This sadly is what i've been trying to explain to people about how the current intel systems work
They flip flop between PL1 and PL2, and have issues sustaining multi threaded performance unless you have a lot of cooling - you get the performance, but unless you meet certain criteria (unlocked power settings and very high end cooling) you cant sustain it.
There are definitely workarounds, your main choices would be lower PL1 and PL2 limits so the cooler has a chance to dissipate heat before it saturates completely, or an all core overclock at more efficient settings
(Ex: my 5800x runs at 4.4 (all core) - 5.05 (1-2T) at 75C, but a static 4.6GHz runs at 50C)
Also since intel platforms often have AVX offsets, make sure you're testing with AVX and non AVX programs and both sets of clocks are stable.
There's no use only testing a system for non AVX workloads, since games are using them too - you're either going to get lower clocks and performance than you expect, or instability by ignoring it.
I like your method mixed with mine.
"If you don't know already, find out which of your cores are weakest (using prime95 at a lower voltage and clock speed, one that doesn't raise temps above what your real world loads reach).
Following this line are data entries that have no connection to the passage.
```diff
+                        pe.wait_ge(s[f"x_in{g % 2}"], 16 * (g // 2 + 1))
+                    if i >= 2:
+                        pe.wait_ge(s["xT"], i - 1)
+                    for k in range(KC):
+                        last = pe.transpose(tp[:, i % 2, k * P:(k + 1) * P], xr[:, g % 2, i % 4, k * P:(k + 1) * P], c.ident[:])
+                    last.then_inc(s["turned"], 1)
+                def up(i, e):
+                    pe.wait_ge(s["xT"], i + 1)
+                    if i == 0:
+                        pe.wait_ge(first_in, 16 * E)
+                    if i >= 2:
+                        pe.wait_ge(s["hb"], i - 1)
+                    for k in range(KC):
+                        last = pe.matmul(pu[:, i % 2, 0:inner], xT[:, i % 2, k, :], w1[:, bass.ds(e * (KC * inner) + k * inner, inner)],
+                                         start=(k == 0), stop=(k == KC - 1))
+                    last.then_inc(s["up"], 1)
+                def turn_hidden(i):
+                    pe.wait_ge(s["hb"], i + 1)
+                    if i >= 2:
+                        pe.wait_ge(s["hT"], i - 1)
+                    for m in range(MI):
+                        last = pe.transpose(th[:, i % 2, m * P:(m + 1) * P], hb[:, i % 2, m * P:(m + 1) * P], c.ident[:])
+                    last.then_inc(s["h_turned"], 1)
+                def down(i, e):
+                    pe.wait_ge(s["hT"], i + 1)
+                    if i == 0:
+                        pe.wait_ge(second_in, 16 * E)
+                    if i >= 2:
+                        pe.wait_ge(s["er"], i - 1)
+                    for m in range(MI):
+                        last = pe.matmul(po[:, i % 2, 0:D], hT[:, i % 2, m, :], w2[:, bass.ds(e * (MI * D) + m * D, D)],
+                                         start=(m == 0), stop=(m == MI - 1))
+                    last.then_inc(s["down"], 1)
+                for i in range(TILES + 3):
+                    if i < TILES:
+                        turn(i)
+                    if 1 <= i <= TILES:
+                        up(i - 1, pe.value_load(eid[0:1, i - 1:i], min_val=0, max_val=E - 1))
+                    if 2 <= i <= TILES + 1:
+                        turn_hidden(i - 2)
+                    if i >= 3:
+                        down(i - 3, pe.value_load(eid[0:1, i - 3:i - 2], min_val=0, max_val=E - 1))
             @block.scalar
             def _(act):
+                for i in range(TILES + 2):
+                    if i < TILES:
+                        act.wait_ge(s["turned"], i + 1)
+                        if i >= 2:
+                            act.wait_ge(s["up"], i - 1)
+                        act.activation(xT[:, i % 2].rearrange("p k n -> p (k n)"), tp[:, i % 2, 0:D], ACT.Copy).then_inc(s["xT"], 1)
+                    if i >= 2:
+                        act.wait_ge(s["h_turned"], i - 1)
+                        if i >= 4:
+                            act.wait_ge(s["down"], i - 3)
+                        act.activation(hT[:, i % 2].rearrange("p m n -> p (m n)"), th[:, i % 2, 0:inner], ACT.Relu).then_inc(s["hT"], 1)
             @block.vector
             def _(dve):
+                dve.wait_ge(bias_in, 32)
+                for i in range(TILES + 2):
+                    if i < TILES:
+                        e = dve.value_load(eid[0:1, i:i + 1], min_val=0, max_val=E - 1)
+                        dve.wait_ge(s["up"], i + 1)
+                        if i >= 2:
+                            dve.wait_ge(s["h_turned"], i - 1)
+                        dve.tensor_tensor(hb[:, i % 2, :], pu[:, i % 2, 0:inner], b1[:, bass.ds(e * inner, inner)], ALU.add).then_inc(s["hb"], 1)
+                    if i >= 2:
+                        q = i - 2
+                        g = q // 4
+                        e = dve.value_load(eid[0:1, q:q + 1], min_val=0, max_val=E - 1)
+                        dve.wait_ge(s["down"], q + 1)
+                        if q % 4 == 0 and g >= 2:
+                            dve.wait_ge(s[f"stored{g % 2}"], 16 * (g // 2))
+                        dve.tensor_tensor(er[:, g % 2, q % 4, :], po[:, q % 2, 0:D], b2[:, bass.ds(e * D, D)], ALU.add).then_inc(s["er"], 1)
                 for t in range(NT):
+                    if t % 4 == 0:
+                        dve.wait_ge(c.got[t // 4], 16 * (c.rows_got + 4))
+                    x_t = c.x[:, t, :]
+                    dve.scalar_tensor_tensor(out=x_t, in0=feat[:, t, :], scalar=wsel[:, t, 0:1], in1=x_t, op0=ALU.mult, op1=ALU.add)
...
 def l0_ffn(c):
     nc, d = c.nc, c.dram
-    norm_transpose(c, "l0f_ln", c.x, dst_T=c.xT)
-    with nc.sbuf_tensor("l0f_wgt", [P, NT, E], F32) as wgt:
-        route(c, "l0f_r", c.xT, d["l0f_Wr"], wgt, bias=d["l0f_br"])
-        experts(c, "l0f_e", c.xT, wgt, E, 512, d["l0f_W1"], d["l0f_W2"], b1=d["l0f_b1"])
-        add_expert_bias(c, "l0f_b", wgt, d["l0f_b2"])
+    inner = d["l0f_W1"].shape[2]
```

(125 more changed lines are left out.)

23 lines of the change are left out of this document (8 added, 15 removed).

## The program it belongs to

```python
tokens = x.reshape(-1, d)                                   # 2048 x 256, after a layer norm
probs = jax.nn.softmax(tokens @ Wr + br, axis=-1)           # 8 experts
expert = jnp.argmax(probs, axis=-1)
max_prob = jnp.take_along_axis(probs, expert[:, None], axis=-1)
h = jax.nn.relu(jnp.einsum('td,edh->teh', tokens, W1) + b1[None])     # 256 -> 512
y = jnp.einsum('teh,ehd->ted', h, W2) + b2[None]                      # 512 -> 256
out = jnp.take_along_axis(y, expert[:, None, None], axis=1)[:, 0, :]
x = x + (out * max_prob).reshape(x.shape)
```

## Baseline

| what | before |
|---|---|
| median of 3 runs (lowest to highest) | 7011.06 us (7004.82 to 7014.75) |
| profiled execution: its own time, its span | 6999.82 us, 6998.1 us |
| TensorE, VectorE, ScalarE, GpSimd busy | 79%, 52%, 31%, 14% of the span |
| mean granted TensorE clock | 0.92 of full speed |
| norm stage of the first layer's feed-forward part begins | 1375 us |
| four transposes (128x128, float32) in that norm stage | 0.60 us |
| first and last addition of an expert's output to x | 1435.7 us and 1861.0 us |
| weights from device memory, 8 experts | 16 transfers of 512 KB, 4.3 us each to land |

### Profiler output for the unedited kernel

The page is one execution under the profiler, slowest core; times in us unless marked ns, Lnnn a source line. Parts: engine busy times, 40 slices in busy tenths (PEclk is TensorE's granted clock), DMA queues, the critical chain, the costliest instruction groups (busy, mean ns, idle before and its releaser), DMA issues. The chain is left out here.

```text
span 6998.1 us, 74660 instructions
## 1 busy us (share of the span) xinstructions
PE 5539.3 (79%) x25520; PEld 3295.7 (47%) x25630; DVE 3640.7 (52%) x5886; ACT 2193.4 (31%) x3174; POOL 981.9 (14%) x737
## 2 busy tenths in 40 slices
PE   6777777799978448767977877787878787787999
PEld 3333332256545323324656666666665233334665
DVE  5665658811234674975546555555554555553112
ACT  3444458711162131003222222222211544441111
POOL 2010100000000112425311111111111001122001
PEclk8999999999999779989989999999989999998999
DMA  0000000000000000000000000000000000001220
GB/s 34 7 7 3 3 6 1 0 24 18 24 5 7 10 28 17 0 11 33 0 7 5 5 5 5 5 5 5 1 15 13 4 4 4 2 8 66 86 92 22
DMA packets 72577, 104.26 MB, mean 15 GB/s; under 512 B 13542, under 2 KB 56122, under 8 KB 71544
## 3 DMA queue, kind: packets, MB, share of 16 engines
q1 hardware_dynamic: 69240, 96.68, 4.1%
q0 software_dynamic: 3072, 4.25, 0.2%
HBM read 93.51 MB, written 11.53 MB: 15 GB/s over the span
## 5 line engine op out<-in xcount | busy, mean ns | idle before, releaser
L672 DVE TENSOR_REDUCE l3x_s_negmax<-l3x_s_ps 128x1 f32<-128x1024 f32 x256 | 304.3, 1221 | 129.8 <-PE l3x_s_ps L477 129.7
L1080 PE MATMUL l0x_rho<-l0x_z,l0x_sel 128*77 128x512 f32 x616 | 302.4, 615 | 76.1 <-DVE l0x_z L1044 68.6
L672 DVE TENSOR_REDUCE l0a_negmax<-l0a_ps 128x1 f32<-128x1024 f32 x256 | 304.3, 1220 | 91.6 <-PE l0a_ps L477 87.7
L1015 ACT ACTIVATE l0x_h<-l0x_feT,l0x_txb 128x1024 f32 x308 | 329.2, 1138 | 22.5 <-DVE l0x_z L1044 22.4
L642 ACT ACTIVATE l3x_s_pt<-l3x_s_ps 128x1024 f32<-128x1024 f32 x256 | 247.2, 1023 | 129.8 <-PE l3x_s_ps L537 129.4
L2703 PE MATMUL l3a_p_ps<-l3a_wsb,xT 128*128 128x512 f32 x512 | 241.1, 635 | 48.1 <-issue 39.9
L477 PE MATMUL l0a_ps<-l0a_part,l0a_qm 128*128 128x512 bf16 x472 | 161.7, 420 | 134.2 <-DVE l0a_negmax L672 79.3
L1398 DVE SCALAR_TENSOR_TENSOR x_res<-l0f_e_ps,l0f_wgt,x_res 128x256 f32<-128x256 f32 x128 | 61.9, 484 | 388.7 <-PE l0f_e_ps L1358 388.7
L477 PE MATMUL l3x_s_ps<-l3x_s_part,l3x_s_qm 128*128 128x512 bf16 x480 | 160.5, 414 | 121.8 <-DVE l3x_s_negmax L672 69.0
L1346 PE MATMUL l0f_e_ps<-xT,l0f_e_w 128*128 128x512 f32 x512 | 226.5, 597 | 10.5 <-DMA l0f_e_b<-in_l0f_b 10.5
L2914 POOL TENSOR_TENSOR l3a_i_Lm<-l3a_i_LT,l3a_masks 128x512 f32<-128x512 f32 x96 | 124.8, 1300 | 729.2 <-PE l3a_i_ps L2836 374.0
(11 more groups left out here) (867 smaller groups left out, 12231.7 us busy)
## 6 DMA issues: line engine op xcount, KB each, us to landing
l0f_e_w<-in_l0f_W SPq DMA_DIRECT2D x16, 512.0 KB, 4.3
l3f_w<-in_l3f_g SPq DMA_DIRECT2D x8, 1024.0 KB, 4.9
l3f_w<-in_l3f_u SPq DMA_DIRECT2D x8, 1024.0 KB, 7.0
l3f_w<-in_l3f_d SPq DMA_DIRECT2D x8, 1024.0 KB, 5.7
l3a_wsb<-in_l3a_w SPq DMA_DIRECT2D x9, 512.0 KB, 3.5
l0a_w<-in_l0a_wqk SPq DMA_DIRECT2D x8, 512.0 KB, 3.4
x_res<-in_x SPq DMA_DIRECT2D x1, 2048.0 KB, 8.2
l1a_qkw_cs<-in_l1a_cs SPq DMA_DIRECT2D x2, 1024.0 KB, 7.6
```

Then, run Prime95 on those cores, adding load to the remaining cores so that your weak cores running Prime95 reach the maximum temperature they do in real-world scenarios. Whatever voltage is required to prevent errors, add an additional 0.02 to 0.03V to ensure stability.
edit: To add heat, google "CPU burn in", in the first result download the 20kB file, each instance is one thread. You can assign them to cores as needed using task manager"
Then, set a CPU power limit in the BIOS at 3-5 watts over the amount reached during the above stability test (the power dissipated in the (usually) most demanding program). Then, if something out of the ordinary happens, your system doesn't hang! (the extra 0.02-0.03V easily allows for the extra 3-5 watts dissipation)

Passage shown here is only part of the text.